Visual question answering (VQA) has gained increasing attention in both natural language processing and computer vision. The attention mechanism plays a crucial role in relating the question to meaningful image regions for answer inference. However, most existing VQA methods: 1) learn the attention distribution either from free-form regions or detection boxes in the image, which is intractable in answering questions about the foreground object and background form, respectively and 2) neglect the prior knowledge of human attention and learn the attention distribution with an unguided strategy. To fully exploit the advantages of attention, the learned attention distribution should focus more on the question-related image regions, such as human attention for both the questions, about the foreground object and background form. To achieve this, this article proposes a novel VQA model, called adversarial learning of supervised attentions (ALSAs). Specifically, two supervised attention modules: 1) free form-based and 2) detection-based, are designed to exploit the prior knowledge for attention distribution learning. To effectively learn the correlations between the question and image from different views, that is, free-form regions and detection boxes, an adversarial learning mechanism is implemented as an interplay between two supervised attention modules. The adversarial learning reinforces the two attention modules mutually to make the learned multiview features more effective for answer inference. The experiments performed on three commonly used VQA datasets confirm the favorable performance of ALSA.

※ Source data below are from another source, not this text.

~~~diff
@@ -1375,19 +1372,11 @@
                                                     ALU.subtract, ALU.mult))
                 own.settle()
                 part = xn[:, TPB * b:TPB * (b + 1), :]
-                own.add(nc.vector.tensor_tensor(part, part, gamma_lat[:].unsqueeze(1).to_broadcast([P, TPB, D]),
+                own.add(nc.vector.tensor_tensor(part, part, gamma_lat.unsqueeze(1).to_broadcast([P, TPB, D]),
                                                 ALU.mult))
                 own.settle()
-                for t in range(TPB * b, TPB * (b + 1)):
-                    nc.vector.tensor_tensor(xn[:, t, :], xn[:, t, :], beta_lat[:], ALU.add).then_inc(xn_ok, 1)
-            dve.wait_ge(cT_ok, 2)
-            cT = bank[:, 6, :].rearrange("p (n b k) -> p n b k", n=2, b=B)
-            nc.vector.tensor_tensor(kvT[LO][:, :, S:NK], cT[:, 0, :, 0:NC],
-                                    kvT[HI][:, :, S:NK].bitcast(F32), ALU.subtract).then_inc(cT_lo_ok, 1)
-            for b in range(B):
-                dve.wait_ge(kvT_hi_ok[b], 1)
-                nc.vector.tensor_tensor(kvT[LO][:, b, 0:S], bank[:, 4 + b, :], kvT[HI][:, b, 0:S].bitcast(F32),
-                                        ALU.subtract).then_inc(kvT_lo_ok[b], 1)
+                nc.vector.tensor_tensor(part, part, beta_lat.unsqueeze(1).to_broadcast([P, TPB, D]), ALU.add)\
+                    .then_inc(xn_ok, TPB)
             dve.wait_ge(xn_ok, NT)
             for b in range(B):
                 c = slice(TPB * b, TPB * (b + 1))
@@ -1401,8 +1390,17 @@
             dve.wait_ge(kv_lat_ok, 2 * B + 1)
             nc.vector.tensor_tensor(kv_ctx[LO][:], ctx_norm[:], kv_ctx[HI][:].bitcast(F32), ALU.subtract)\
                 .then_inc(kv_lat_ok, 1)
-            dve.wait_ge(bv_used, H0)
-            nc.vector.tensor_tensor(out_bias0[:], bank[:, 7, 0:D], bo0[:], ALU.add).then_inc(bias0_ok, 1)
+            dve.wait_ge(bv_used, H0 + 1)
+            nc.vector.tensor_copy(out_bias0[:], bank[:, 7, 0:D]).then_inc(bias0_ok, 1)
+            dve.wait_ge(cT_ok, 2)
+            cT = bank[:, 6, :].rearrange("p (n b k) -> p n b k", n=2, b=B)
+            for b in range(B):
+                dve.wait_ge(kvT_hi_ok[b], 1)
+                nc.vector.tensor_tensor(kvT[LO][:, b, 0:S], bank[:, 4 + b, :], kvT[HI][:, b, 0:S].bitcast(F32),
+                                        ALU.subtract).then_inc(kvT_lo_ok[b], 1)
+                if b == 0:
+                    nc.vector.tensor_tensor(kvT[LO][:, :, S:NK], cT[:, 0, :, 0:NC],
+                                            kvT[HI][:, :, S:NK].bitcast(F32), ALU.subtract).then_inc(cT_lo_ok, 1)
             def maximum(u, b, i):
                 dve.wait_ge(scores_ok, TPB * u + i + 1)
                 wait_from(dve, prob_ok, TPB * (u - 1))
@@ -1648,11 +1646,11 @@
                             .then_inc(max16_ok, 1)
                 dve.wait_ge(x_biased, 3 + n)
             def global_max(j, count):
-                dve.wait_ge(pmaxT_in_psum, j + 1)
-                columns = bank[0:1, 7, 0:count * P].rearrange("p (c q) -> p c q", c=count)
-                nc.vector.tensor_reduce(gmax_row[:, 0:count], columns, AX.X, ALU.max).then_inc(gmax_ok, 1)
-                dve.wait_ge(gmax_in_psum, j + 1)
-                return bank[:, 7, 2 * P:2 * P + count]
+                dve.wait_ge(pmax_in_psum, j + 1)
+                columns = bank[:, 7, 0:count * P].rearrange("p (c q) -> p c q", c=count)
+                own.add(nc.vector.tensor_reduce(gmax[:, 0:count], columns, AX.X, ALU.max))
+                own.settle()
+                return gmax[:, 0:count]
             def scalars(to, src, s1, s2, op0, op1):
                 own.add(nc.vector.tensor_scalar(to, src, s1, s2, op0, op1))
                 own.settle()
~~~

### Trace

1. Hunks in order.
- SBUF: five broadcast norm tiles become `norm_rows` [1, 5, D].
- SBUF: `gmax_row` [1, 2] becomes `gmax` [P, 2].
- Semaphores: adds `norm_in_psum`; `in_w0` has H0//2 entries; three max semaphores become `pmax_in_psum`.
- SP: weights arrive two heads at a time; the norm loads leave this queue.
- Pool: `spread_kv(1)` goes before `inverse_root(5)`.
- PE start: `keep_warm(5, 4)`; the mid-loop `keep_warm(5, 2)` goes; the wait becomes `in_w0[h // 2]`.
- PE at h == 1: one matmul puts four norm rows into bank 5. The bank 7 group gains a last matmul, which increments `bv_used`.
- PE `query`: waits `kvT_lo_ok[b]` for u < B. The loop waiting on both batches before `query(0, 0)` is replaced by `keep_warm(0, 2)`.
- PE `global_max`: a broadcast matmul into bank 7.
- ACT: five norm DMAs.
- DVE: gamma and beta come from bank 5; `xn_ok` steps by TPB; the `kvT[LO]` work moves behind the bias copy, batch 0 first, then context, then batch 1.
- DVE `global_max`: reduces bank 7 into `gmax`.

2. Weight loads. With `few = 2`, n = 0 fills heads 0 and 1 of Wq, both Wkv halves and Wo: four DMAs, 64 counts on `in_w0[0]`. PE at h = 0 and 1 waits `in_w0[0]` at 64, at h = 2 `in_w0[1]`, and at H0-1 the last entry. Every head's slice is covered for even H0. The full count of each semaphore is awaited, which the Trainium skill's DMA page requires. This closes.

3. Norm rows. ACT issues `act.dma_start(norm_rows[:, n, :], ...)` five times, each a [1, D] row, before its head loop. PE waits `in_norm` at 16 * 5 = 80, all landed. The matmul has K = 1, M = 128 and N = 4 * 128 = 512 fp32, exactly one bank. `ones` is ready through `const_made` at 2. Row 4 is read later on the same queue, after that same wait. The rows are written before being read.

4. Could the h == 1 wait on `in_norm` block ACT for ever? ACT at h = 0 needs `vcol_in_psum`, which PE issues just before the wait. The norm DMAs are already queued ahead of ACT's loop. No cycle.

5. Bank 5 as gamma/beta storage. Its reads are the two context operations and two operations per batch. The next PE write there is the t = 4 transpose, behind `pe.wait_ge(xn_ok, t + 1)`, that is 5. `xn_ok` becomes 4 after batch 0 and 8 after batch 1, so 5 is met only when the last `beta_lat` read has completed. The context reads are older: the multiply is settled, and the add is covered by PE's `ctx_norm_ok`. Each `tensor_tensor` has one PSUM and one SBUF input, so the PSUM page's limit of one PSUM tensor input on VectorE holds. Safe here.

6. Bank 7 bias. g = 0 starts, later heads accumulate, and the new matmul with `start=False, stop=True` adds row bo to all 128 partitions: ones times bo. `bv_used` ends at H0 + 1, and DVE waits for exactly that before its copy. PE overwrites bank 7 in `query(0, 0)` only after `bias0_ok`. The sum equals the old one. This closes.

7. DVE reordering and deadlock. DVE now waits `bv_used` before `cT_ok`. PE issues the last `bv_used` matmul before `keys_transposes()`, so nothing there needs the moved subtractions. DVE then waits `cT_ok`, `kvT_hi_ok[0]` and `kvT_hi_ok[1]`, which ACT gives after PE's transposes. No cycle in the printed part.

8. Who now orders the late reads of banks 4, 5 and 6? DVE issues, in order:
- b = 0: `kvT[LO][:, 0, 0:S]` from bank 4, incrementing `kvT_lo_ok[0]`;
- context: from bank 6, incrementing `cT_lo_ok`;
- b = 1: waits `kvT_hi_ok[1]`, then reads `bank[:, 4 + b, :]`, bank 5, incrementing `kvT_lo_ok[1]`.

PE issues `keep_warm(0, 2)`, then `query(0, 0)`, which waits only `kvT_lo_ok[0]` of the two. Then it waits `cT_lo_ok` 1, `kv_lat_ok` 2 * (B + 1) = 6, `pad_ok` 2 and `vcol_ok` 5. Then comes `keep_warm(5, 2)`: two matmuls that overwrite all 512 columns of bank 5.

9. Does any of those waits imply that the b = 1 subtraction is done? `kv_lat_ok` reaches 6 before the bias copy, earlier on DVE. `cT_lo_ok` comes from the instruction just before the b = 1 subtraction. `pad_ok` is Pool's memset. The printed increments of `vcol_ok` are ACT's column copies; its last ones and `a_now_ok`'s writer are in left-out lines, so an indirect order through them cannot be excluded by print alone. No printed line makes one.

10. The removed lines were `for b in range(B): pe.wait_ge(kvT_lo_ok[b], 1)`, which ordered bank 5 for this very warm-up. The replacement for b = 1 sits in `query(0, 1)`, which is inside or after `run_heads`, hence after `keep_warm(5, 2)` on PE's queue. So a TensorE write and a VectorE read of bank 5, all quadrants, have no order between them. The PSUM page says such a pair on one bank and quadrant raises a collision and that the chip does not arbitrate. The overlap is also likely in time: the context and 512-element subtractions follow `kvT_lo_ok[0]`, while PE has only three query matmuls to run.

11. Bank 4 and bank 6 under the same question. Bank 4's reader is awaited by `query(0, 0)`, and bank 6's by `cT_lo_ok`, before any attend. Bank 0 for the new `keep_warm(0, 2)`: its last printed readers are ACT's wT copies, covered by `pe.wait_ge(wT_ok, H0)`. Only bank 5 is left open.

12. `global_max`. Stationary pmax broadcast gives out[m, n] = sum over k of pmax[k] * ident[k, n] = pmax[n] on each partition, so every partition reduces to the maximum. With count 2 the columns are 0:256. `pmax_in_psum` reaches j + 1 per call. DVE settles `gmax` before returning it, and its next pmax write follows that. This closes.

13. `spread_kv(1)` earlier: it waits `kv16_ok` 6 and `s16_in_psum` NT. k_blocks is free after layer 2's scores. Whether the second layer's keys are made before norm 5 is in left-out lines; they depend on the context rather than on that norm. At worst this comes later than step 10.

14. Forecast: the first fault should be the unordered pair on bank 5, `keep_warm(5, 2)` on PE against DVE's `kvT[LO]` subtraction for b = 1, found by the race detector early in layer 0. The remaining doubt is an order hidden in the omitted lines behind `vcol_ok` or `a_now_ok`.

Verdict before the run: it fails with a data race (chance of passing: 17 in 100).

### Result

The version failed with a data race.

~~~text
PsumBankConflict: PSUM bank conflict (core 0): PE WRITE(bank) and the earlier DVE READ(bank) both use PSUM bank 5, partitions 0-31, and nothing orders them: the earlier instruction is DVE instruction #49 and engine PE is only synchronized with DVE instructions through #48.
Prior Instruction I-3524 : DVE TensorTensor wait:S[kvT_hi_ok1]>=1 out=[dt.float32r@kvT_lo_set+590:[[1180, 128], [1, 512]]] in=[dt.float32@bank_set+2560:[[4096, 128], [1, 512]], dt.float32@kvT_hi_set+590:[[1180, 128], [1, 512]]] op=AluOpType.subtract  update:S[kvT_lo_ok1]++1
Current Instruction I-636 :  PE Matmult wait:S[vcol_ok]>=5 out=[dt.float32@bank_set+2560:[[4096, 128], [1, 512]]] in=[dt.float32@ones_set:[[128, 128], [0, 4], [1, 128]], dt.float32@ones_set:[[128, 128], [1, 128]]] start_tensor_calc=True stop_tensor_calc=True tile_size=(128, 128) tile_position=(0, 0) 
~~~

视觉问答 (VQA) 在自然语言处理和计算机视觉领域受到了越来越多的关注。注意力机制在将问题与图像中有意义的区域相关联以进行答案推断方面起着至关重要的作用。然而,大多数现有的 VQA 方法:1)从图像中的自由形式区域或检测框中学习注意力分布,这在回答关于前景对象和背景形式的问题时分别是棘手的,2)忽略了人类注意力的先验知识,并采用无指导的策略来学习注意力分布。为了充分利用注意力的优势,学习到的注意力分布应该更集中于与问题相关的图像区域,例如人类对关于前景对象和背景形式的问题的注意力。为了实现这一点,本文提出了一种新的 VQA 模型,称为监督注意力的对抗学习(ALSAs)。具体来说,设计了两个监督注意力模块:1)基于自由形式的和 2)基于检测的,用于利用注意力分布学习的先验知识。为了从不同的视角(即自由形式的区域和检测框)有效地学习问题和图像之间的相关性,实现了对抗学习机制,作为两个监督注意力模块之间的相互作用。对抗学习相互加强两个注意力模块,使学习到的多视图特征更有效地进行答案推断。在三个常用的 VQA 数据集上进行的实验证实了 ALSA 的良好性能。